Bernd Debusmann is a Reuters columnist. The opinions expressed are his own.

For decades, American foreign policy on Latin America has gone through cycles of neglect and concern. It’s in a cycle of concern again, prompted by an Iranian campaign to make friends and influence people in the American backyard. Washington’s message to Iran’s Latin friends – don’t get too close – does not appear to impress them.

U.S. Secretary of State Hillary Clinton, in unusually strong language, sounded the first warning on December 11: “I think if people want to flirt with Iran, they should take a look at what the consequences might well be for them. And we hope that they will think twice.”

President Barack Obama followed up eight days later with a message focused on Venezuela, Iran beachhead in Latin America. Ties with Iran had not served the interests of Venezuela and its people, he said in an interview with a Venezuelan newspaper. “Sooner or later, Venezuela’s people will have to decide what possible advantage there is in having relations with a country that violates fundamental human rights and is isolated from most of the world.”

Since those warnings, Iran’s Latin American friends have made clear that they are not thinking twice, as Mrs. Clinton suggested. Instead, the leaders of Venezuela, Cuba, Nicaragua, and Ecuador are preparing to play host to President Mahmoud Ahmadinejad in the second week of 2012. In another move to poke the “great Satan”, Iran’s label for the United States, in the eye in its own backyard, Iran launched a Spanish-language satellite TV channel, HispanTV, to break the dominance of international broadcasters that are “muzzled by imperialism, hiding the truth and twisting the facts.” So said Iranian Radio and TV executive Mohamed Sarafraz when he launched the new channel on December 21.

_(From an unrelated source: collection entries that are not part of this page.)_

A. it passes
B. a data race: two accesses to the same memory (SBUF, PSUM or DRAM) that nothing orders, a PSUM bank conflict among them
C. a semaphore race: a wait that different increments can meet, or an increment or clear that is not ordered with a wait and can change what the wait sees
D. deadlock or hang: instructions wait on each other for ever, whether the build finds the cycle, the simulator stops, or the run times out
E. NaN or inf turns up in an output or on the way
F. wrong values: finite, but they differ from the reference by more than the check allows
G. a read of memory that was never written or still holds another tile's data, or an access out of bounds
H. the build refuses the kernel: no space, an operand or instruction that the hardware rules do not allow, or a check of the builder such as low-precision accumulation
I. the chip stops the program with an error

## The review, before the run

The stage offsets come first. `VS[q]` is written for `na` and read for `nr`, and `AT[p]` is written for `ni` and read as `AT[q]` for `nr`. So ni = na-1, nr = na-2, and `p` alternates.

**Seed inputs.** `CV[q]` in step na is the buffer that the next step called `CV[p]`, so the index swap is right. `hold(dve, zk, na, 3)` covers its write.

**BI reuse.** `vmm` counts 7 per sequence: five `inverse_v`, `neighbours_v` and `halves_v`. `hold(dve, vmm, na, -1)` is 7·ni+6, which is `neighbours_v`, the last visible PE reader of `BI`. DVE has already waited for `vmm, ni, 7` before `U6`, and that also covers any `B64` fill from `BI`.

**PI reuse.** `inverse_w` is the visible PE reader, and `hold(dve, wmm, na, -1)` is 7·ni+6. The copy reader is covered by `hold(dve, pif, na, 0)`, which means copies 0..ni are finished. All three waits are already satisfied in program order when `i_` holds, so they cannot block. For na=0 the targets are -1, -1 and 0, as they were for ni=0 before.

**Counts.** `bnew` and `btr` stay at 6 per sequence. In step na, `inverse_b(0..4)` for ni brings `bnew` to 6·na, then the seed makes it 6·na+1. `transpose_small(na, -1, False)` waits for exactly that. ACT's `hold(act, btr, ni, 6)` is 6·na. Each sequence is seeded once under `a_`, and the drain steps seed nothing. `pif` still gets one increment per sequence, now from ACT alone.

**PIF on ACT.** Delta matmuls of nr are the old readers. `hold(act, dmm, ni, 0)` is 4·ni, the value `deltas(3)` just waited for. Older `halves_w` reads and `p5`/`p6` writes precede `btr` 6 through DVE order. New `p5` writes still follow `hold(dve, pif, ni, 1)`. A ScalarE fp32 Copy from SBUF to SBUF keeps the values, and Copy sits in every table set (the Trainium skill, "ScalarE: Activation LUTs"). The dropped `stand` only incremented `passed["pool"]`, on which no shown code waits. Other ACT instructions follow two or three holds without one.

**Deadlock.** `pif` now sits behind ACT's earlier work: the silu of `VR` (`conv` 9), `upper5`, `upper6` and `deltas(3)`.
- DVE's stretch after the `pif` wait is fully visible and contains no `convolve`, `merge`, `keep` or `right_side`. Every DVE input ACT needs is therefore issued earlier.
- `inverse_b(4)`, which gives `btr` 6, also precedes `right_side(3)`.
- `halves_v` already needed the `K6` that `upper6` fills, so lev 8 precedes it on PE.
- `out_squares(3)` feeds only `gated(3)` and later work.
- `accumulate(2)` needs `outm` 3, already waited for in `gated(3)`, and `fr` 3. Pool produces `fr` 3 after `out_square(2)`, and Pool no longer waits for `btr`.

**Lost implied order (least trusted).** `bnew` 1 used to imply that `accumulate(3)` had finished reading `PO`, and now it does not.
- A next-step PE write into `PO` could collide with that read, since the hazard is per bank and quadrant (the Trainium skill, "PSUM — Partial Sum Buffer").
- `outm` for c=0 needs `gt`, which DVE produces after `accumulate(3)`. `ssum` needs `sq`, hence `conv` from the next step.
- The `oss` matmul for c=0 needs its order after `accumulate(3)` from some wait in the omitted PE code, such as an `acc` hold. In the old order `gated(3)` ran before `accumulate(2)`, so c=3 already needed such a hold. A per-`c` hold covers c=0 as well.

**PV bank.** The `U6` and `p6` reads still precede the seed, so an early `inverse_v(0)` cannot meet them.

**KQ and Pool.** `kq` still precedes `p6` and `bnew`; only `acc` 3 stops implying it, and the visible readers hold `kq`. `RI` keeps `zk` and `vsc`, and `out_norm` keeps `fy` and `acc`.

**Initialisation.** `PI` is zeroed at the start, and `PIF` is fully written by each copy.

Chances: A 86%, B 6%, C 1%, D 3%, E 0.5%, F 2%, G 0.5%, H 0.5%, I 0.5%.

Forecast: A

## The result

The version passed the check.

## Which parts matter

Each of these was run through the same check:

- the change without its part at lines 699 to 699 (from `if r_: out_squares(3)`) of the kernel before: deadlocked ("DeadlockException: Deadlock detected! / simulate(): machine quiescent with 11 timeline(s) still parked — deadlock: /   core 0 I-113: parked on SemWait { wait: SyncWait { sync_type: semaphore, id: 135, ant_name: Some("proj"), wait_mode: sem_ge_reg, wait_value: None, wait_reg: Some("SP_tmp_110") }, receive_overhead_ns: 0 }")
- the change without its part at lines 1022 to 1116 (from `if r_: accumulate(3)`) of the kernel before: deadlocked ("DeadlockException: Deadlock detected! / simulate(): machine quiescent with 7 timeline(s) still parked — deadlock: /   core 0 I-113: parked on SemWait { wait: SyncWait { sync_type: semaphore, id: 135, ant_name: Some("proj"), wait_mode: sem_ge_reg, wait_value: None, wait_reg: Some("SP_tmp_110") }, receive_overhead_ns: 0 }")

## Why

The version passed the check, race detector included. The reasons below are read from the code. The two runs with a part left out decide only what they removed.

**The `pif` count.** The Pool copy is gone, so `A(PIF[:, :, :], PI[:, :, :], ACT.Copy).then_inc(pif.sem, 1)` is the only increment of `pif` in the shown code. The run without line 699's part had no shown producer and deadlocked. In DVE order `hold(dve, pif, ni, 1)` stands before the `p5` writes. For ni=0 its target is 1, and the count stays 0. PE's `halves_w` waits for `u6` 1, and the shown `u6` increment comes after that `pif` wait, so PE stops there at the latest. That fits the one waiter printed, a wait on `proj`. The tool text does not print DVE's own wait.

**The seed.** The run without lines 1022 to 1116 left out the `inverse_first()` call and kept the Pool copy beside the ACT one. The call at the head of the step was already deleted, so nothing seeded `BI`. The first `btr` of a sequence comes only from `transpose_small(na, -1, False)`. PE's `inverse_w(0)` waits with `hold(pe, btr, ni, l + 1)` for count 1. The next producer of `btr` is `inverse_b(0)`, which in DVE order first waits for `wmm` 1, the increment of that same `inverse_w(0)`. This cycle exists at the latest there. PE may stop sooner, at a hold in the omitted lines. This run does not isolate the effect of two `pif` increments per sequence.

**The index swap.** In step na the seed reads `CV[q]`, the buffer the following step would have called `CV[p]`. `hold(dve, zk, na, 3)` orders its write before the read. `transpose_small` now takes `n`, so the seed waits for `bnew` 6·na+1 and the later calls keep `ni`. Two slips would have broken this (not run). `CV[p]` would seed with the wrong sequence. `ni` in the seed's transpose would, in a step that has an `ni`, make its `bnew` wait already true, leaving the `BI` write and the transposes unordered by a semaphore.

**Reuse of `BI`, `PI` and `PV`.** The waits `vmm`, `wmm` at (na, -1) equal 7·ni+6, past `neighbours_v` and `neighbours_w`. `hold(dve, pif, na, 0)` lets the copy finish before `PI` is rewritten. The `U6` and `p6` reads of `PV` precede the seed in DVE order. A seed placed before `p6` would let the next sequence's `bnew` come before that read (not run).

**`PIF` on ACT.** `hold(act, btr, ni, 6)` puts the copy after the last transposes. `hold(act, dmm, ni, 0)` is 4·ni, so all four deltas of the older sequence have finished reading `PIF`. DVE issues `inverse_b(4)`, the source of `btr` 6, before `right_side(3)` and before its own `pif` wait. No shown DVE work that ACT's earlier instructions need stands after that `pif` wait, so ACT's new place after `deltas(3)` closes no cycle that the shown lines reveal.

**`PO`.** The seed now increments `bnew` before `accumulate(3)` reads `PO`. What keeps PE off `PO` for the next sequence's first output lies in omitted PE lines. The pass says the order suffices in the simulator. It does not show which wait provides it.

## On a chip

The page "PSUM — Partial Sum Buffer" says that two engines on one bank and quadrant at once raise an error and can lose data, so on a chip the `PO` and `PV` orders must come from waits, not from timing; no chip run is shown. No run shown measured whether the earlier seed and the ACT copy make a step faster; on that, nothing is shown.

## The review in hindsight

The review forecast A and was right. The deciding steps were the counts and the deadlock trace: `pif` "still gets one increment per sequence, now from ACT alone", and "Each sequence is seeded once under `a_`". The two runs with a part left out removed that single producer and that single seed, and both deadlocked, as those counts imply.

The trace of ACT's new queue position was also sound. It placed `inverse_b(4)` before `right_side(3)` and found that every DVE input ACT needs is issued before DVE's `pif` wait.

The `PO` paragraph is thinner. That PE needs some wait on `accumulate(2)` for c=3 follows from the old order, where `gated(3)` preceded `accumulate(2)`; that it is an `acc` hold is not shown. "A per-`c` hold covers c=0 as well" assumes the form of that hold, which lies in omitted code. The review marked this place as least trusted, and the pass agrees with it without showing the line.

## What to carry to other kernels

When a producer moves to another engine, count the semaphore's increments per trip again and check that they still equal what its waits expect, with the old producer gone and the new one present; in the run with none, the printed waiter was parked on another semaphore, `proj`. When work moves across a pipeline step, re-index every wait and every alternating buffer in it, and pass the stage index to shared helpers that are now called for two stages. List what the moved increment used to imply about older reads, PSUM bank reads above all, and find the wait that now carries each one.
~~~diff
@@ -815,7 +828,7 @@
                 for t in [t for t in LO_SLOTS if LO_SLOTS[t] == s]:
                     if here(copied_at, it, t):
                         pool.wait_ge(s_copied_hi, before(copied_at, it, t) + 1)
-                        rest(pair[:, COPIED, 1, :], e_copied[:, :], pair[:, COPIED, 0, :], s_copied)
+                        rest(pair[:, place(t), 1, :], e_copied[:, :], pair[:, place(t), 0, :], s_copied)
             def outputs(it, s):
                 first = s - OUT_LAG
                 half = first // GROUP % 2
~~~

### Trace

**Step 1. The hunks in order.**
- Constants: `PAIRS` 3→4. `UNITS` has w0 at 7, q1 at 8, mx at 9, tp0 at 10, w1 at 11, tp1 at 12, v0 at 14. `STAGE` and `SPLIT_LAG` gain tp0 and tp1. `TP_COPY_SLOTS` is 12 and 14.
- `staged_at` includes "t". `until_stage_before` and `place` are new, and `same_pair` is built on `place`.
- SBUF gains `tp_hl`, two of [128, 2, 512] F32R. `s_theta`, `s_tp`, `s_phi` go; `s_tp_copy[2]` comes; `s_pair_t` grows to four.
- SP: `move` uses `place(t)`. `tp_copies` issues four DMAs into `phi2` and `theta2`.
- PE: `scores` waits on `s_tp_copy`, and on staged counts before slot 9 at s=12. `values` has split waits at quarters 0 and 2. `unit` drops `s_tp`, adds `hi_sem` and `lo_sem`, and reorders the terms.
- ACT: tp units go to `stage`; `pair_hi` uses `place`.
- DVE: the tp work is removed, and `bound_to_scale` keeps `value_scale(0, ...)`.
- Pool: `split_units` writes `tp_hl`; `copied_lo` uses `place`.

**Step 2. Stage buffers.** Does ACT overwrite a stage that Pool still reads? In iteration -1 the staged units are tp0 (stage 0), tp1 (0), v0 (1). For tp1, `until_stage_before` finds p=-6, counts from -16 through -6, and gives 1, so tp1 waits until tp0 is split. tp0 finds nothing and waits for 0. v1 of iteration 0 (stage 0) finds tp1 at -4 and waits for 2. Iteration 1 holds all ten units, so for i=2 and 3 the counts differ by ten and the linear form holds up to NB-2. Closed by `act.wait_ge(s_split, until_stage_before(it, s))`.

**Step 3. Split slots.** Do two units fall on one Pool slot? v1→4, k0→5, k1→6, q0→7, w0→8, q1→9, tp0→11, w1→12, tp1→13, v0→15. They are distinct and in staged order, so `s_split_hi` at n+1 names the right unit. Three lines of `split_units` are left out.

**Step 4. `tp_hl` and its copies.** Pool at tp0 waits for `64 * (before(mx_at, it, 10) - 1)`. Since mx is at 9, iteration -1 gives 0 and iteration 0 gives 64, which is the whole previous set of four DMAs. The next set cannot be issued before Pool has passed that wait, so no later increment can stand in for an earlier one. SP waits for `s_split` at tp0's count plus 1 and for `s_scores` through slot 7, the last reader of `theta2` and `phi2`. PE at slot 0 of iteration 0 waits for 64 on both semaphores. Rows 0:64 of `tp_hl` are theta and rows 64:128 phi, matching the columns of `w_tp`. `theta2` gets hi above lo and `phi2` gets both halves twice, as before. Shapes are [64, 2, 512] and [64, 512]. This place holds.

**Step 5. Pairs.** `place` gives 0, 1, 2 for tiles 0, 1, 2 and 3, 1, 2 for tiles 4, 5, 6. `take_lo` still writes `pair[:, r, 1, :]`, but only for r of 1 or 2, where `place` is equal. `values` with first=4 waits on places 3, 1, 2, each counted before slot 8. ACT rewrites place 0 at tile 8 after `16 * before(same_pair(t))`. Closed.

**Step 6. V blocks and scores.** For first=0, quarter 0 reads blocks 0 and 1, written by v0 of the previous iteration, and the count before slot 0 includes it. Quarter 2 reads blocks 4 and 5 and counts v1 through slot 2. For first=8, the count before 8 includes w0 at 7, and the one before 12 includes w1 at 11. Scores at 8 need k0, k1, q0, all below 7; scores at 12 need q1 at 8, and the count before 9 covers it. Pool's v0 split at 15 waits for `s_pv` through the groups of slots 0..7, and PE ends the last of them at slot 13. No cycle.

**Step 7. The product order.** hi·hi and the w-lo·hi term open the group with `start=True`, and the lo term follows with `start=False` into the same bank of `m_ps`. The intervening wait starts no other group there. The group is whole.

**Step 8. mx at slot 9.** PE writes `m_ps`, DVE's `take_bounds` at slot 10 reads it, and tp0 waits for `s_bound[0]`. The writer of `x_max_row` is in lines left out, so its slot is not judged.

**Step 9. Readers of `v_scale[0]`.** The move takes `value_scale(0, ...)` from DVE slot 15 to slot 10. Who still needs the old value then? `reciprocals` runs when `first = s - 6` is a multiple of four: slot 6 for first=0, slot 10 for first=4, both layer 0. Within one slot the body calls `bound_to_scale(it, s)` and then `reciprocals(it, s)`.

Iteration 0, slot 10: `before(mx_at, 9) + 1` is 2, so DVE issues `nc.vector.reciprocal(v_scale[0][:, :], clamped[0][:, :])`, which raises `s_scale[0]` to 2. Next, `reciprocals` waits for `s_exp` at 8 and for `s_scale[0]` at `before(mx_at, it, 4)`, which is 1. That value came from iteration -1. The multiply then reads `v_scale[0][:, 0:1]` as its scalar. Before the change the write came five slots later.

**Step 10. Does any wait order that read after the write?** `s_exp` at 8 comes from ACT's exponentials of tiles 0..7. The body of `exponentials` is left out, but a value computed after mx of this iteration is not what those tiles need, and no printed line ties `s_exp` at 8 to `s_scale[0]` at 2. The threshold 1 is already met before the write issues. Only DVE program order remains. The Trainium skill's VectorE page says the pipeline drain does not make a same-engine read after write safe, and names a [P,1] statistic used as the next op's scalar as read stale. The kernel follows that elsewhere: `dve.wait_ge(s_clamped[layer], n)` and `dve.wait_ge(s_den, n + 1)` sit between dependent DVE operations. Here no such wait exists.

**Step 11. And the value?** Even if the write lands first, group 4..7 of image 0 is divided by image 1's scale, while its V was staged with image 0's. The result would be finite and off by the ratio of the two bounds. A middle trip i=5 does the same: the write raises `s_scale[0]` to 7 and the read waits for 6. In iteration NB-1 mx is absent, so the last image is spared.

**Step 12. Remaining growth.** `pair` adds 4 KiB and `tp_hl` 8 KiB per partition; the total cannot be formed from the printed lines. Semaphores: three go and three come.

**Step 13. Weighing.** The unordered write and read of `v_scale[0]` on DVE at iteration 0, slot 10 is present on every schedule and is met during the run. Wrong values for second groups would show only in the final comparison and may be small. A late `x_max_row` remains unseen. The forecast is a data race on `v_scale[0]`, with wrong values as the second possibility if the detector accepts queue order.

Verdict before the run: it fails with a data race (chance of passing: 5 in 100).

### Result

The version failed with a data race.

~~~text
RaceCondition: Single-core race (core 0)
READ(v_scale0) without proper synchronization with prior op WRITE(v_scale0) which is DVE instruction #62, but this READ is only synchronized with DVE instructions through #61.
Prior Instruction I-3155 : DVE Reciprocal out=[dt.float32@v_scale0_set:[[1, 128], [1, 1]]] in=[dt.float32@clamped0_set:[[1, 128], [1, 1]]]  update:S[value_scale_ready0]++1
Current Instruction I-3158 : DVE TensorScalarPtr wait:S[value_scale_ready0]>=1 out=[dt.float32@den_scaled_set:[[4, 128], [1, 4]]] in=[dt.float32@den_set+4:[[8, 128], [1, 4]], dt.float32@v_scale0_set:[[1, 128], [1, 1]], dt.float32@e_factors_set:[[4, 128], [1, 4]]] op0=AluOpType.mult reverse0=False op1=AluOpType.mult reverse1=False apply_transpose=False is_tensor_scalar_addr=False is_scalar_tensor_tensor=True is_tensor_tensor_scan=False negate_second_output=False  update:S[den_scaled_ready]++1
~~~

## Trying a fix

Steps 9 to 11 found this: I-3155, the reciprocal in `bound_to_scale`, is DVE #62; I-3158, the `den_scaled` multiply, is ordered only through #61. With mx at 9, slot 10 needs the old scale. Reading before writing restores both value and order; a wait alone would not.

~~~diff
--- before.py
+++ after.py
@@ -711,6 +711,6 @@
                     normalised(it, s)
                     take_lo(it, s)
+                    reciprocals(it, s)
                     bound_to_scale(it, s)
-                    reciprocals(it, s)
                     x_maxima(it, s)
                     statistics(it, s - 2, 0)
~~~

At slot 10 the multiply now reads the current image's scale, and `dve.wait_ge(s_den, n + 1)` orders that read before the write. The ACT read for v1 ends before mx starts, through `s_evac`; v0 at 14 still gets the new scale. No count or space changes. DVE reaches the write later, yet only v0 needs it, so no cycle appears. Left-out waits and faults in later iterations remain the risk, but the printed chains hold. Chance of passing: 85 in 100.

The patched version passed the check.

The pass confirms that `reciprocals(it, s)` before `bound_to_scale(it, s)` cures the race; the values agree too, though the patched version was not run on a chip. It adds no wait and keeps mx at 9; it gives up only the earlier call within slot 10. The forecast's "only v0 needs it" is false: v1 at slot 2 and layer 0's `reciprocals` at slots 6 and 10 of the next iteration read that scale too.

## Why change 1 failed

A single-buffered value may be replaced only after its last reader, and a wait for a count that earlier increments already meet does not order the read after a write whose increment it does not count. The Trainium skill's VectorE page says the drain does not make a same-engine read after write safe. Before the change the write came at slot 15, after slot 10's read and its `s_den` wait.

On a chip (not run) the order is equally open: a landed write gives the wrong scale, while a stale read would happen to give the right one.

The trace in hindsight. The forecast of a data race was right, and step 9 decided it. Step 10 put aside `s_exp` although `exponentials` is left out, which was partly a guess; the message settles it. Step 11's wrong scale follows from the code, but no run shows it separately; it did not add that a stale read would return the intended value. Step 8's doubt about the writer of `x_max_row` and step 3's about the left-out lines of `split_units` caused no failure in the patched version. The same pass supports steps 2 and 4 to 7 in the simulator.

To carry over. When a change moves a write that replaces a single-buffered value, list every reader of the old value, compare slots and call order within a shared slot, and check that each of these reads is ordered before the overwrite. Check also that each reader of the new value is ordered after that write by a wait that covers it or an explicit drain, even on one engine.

There is more than a little irony in that assertion, given that state-run Iranian media are no strangers to hiding the truth and twisting the facts, not to mention that the government imprisons journalists, jams foreign broadcasts, and engages in Internet censorship. The new Iranian channel aims beyond the countries run by anti-American leaders and is meant to convince Latin Americans of “the ideological legitimacy of our (Iranian) system to the world, ” in the words of Ezzatollah Zarghami, head of Iran’s state radio and TV. That’s easier said than done. Latin Americans dissatisfied with news and information from their own countries can turn to the Internet and to international networks already broadcasting to the region in Spanish — Britain’s BBC, TVE of Spain, Germany’s Deutsche Welle, Voice of America and CNN.

Iran’s entry in what Hillary Clinton has called a war of information speaks volumes about Ahmadinejad’s ambition to confront the United States not only in the Middle East but globally. It’s an ambition he shares with Venezuela’s Hugo Chavez, who has portrayed himself as the leader of a global “anti-imperialist” alliance since he came to power 13 years ago.

DELUSIONAL RHETORIC

The two have much in common, from shared hostility to the United States to rhetoric so outrageous it beggars belief. Ahmedinejad has called the holocaust “a lie based on an unprovable and mythical claim” and he startled an audience in New York in 2007 by insisting there were no homosexuals in Iran. Chavez is given to elaborate theories involving U.S. assassination plots. After news this week that Argentine President Christina Kirchner had been diagnosed with thyroid cancer, Chavez speculated that the United States might have developed a way to give Latin American leaders cancer. He himself underwent cancer surgery in June.

Paraguay’s Fernando Lugo, Dilma Roussef of Brazil and her predecessor Luiz Inacio Lula da Silva have all battled cancer. Delusional statements aside, Chavez has been the key facilitator for Iran’s attempt to weaken U.S. supremacy in Latin America. Both Chavez and Bolivia’s Evo Morales have declared Iran a “strategic ally” and have signed a slew of joint venture deals. Nicaragua’s Daniel Ortega is a close ally, as are Ecuador’s Rafael Correa and Cuba’s Raul Castro. For all of them, Iran’s nuclear program is not an issue: they accept Tehran’s assurances that it is for peaceful purposes.

The United States and its Western allies suspect that Iran is working on nuclear weapons and have imposed successively harsher sanctions to get the theocratic rulers to drop the program. The sanctions, Obama said this month, had succeeded in isolating Iran. They also had an unintended consequence Obama didn’t mention – Iran looking for friends wherever it can find them, from sub-Saharan Africa to America’s backyard. Obama and Clinton have yet to spell out the consequences of flirting with Iran against Washington’s wishes.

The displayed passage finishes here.